_YOUR TASK_
Select, from the data, each line where "written" occurs.

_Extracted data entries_
Segment Open

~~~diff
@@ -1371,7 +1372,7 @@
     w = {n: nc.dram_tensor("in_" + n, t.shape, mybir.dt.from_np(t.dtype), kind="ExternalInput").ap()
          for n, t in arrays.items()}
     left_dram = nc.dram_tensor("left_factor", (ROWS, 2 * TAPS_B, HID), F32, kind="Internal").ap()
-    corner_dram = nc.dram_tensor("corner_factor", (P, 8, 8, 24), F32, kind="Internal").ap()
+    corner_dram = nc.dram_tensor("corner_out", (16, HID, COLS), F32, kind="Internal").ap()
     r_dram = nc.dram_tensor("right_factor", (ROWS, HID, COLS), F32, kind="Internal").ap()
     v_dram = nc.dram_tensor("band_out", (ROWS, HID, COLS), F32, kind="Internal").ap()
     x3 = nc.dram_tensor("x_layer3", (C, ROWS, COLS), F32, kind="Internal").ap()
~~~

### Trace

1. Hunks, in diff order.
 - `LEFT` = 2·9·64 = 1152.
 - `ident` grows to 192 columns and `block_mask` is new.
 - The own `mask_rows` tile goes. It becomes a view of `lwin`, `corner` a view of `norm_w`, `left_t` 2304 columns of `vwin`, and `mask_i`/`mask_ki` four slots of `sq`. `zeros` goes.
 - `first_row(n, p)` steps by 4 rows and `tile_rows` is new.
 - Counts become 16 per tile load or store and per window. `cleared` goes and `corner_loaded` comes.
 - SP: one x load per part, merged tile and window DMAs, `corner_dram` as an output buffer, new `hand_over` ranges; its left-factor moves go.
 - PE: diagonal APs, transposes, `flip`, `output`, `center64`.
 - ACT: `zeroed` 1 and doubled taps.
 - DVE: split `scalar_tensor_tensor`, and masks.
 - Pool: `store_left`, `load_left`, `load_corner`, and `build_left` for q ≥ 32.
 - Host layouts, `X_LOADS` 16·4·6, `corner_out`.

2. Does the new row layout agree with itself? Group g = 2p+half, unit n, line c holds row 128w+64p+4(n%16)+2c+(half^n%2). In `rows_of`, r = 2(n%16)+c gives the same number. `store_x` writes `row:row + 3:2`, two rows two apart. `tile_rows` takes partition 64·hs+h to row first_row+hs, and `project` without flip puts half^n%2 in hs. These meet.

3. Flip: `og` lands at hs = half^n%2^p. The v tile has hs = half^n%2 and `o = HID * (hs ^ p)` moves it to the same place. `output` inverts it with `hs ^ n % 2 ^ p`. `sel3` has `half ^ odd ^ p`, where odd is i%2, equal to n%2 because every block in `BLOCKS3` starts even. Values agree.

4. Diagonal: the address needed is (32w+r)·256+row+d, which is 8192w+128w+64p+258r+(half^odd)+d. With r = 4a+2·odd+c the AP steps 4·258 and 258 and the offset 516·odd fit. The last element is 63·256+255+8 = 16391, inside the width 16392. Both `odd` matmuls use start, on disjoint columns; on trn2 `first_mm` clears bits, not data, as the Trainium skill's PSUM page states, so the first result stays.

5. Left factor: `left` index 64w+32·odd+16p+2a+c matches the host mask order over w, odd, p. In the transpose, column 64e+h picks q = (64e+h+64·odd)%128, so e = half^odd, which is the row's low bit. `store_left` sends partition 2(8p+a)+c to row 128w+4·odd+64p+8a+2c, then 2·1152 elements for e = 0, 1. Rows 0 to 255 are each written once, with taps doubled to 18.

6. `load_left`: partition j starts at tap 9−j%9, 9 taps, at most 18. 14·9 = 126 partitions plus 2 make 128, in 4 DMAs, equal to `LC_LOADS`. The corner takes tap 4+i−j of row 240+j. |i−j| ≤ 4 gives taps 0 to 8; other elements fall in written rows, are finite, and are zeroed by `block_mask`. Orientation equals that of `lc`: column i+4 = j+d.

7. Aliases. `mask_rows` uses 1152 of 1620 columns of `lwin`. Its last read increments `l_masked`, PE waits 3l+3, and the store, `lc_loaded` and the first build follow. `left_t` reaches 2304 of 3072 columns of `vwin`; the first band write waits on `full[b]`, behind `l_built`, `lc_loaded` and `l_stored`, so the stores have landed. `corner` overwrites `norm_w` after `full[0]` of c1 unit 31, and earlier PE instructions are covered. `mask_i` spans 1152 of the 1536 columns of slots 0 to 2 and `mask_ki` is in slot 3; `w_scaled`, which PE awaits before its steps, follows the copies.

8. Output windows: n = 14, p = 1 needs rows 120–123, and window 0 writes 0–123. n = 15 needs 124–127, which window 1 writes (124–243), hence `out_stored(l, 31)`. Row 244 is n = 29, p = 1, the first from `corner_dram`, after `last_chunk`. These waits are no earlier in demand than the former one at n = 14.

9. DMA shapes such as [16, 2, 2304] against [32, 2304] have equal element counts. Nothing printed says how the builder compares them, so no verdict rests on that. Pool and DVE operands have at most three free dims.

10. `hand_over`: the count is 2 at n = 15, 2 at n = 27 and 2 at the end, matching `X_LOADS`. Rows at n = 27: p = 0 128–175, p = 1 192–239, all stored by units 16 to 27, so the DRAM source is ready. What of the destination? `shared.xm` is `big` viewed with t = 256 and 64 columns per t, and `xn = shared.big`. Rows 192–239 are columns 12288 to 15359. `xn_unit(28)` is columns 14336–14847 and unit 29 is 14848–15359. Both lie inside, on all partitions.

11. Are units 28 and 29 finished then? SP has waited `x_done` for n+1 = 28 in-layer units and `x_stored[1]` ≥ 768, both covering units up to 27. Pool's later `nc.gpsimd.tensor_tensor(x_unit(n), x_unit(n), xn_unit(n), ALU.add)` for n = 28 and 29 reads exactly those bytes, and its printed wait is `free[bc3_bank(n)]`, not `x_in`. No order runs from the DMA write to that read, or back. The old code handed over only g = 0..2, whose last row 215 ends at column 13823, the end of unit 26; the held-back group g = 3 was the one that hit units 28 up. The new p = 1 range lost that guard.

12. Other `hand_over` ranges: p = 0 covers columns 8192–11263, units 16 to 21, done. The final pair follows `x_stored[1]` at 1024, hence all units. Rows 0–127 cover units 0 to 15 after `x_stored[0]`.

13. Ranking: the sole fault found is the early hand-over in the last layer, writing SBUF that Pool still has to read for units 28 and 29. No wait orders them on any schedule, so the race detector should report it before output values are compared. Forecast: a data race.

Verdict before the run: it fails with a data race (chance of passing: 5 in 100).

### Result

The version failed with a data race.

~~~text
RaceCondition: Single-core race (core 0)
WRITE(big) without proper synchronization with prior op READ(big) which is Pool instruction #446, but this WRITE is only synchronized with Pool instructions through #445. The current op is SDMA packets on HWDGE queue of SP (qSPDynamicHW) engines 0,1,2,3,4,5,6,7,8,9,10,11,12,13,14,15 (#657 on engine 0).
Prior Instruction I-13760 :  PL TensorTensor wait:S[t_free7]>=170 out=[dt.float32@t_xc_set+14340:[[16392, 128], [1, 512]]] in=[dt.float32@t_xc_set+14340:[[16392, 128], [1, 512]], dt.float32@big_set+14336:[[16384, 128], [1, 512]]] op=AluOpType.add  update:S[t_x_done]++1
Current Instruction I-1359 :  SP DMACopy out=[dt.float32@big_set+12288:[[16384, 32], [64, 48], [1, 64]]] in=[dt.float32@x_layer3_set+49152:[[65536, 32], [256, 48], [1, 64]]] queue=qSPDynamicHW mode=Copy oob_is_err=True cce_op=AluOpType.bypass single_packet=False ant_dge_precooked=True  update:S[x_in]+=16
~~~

Segment Closed

_ANSWER SPACE_
5. Left factor: `left` index 64w+32·odd+16p+2a+c matches the host mask order over w, odd, p. In the transpose, column 64e+h picks q = (64e+h+64·odd)%128, so e = half^odd, which is the row's low bit. `store_left` sends partition 2(8p+a)+c to row 128w+4·odd+64p+8a+2c, then 2·1152 elements for e = 0, 1. Rows 0 to 255 are each written once, with taps doubled to 18.
6. `load_left`: partition j starts at tap 9−j%9, 9 taps, at most 18. 14·9 = 126 partitions plus 2 make 128, in 4 DMAs, equal to `LC_LOADS`. The corner takes tap 4+i−j of row 240+j. |i−j| ≤ 4 gives taps 0 to 8; other elements fall in written rows, are finite, and are zeroed by `block_mask`. Orientation equals that of `lc`: column i+4 = j+d.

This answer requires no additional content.